Pyx Health is looking for a Senior Data Engineer to maintain and evolve their data infrastructure on Azure, specifically focusing on data pipelines from ingestion to analytics delivery.
Requirements
- Deep expertise in Databricks, including Delta Lake optimization (ZORDER, vacuuming, partitioning).
- Strong Python skills for data engineering workflows.
- Proficiency in Postgres (our primary transactional database).
- Hands-on experience with Airflow—building and maintaining industry-grade DAGs.
- Hands-on experience with dbt for transformation and data modeling.
- Solid understanding of medallion architecture principles.
- Experience with Unity Catalog or comparable data governance tooling.
Responsibilities
- Design, build, and maintain batch data pipelines using Airflow (Astronomer) and dbt, ingesting data from Postgres, Salesforce, other business critical cloud-based SaaS applications, flat files, and other internal transactional tools.

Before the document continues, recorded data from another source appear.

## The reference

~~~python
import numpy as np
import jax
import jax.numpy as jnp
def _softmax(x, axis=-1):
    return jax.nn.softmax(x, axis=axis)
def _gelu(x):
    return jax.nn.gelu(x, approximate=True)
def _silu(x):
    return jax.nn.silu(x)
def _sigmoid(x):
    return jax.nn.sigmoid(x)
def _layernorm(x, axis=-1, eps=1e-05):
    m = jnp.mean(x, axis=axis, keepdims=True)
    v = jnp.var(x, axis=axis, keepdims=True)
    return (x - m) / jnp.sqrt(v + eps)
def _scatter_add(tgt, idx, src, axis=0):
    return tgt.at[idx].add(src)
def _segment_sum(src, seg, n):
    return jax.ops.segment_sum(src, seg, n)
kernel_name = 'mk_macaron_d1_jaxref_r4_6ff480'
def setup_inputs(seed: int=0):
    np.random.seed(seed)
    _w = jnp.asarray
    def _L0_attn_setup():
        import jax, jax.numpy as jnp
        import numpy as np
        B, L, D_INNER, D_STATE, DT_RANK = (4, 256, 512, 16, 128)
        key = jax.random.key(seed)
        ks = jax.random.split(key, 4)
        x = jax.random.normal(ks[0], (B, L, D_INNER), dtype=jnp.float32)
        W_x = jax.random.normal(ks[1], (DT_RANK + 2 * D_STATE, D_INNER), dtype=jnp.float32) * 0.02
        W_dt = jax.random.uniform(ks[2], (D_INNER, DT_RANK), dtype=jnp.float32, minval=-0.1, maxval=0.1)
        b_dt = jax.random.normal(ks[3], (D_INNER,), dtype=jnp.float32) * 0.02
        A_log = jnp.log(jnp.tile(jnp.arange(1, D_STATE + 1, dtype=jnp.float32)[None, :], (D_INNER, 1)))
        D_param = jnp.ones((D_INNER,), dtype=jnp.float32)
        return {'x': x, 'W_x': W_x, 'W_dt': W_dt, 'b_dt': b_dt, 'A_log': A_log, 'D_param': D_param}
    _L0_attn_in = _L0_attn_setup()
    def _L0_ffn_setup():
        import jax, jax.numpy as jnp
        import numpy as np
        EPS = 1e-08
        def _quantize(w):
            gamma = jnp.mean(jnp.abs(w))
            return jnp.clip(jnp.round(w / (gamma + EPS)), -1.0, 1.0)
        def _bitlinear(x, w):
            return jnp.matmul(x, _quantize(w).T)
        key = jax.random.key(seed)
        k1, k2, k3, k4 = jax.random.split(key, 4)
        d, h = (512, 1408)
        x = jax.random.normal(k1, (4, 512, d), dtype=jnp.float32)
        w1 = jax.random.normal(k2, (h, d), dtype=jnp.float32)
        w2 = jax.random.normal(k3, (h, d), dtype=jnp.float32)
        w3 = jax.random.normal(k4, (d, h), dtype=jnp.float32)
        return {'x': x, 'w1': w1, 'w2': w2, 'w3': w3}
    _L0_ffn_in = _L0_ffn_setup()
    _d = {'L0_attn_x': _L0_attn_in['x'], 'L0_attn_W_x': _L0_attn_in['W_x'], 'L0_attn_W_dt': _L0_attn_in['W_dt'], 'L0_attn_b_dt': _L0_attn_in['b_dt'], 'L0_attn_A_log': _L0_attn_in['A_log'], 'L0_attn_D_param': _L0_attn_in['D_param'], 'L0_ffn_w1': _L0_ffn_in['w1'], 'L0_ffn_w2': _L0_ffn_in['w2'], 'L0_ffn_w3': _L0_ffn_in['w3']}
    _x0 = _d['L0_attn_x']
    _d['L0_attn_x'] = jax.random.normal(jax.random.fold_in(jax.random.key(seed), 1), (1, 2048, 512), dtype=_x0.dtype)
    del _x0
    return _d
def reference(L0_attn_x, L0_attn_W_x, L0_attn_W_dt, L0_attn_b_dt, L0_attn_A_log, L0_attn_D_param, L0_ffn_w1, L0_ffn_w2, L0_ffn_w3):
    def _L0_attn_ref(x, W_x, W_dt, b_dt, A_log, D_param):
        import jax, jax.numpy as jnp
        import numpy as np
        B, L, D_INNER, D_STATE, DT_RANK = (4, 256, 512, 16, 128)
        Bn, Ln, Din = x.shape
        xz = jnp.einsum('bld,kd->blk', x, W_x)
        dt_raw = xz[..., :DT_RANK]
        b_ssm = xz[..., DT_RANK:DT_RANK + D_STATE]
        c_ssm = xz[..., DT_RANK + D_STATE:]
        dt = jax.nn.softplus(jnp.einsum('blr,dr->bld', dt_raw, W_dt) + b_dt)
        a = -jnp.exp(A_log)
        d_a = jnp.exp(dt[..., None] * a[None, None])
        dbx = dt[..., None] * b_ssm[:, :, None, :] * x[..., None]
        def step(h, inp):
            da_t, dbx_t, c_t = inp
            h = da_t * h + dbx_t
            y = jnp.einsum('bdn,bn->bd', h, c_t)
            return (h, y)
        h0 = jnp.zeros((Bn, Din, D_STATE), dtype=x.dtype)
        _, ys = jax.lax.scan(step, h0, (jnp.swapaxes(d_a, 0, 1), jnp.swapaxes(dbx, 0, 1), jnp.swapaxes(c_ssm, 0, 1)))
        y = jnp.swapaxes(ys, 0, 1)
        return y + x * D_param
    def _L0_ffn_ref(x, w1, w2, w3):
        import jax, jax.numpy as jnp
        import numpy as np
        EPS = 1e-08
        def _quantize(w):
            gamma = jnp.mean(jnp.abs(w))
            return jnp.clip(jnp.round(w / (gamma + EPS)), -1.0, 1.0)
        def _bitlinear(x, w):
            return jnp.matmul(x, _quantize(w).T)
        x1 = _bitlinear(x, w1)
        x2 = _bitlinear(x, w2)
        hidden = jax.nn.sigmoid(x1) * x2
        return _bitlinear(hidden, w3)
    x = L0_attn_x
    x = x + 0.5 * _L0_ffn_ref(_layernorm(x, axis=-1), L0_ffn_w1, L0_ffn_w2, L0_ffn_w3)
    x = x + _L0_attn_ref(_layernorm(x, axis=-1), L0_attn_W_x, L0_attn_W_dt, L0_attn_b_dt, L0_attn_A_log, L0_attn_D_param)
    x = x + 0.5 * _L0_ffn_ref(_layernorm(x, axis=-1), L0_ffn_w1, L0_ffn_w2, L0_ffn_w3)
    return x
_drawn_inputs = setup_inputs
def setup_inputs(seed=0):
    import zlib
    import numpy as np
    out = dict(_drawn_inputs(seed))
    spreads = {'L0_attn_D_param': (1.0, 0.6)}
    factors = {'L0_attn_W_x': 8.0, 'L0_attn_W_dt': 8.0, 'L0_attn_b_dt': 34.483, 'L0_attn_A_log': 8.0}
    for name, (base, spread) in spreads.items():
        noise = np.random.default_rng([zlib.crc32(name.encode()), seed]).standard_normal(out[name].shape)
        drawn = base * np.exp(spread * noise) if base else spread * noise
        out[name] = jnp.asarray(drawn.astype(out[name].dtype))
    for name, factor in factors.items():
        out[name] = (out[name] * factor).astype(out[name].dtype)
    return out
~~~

- Develop and optimize data models within a medallion architecture (Bronze/Silver/Gold) on Delta Lake.
- Write production-grade Python for custom extractors, transformations, and pipeline logic.
- Implement and enforce data governance using Unity Catalog across multi-tenant schemas.

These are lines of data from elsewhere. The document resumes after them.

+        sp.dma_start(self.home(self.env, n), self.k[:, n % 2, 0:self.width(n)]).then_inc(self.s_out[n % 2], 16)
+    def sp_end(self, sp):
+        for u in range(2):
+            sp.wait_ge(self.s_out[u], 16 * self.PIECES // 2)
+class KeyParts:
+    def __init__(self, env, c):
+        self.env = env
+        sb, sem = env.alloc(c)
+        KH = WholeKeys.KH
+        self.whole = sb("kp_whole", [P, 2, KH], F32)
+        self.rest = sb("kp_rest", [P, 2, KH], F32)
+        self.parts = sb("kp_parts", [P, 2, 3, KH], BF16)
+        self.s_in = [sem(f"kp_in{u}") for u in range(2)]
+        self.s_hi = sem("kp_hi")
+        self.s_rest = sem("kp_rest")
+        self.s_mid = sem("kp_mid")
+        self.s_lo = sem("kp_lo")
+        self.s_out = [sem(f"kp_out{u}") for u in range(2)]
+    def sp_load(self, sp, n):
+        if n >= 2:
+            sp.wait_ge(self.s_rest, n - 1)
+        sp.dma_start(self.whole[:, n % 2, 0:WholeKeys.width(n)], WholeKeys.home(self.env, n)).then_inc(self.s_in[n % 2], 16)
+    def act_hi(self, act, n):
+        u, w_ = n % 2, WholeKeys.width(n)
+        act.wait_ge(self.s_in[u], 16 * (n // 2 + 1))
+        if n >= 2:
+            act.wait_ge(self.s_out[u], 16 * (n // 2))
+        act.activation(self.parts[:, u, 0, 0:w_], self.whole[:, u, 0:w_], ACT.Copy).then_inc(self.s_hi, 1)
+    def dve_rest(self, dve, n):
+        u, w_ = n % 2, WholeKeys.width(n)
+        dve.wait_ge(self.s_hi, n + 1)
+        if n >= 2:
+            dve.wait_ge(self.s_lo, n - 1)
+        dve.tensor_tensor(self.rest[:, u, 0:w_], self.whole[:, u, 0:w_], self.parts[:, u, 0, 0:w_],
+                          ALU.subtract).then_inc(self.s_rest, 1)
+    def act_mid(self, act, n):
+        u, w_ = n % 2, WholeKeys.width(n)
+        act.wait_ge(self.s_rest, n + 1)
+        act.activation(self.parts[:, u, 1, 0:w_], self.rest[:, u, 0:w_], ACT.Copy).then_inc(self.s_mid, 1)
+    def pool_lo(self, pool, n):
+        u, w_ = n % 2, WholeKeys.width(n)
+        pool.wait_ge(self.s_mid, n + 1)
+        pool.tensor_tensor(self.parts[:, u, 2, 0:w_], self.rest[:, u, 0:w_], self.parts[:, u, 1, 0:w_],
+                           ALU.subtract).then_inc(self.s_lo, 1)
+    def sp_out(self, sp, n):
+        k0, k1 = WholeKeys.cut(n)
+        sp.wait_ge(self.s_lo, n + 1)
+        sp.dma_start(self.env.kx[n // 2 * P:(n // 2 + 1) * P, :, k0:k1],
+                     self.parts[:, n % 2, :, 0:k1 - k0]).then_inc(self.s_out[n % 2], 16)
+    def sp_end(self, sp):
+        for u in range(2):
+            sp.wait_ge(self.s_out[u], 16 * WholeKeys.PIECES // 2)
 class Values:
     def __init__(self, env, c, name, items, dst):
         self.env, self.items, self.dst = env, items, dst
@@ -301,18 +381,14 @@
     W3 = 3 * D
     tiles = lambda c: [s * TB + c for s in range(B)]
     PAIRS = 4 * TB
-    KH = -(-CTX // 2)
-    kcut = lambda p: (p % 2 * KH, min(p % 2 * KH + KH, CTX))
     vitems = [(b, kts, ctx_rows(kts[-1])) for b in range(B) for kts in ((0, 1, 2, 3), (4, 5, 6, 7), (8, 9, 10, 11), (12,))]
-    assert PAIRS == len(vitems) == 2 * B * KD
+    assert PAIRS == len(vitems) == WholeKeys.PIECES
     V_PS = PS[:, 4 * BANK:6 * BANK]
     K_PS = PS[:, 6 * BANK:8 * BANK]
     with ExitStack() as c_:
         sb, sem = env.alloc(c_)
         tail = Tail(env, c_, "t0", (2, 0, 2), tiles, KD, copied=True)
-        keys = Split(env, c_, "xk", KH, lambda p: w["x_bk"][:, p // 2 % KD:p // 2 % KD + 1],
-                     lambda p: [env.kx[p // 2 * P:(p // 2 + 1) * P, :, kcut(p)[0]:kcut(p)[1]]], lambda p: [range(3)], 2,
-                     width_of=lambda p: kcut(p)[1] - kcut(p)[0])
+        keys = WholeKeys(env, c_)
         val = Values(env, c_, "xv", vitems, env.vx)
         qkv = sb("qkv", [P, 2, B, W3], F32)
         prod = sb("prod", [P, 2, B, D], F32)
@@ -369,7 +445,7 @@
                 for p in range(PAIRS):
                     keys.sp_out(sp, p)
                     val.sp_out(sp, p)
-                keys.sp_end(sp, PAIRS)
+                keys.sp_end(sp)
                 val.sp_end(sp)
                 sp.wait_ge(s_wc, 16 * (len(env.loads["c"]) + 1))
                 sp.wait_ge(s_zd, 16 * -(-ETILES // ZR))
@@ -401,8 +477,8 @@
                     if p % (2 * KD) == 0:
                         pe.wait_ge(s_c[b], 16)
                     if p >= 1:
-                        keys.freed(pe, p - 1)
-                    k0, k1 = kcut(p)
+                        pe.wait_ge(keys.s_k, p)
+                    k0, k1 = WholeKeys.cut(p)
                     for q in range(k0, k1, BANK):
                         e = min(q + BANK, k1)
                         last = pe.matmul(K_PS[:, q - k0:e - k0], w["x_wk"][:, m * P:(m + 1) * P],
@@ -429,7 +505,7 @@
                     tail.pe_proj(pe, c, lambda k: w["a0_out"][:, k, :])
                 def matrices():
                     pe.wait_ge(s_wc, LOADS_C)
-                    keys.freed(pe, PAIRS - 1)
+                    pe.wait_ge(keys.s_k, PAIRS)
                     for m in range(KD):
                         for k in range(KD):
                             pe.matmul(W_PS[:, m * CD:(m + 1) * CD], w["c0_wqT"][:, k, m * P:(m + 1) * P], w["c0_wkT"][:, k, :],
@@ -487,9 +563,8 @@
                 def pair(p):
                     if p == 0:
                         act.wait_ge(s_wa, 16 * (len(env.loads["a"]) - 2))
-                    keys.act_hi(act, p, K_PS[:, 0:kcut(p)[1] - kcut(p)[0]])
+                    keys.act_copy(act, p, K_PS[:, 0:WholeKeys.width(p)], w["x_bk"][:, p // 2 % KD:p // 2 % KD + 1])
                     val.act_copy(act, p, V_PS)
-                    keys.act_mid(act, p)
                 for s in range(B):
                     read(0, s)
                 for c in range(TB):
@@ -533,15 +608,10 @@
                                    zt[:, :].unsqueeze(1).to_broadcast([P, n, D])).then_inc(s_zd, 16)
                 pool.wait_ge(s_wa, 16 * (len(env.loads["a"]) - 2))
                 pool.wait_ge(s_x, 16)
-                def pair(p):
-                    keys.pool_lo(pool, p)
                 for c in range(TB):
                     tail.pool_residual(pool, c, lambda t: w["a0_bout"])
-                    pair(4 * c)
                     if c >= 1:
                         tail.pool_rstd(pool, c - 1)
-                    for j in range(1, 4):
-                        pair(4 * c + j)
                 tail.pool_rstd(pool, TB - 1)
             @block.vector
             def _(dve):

- Strengthen CI/CD practices for data—automated testing, environment promotion, and deployment pipelines via GitHub.
- Monitor pipeline health and data quality using Datadog; proactively resolve issues.
- Optimize Databricks compute costs through cluster policies, spot instances, and query tuning.
Other
- ONLY CANDIDATES RESIDING IN THE USA MAY APPLY.
- Minimum 5 years of experience as a Data Engineer.
- Can start, run, manage, and complete a technical project with minimal oversight.
- Strong root cause analysis skills.
- Communicates effectively with cross-functional teams and stakeholders.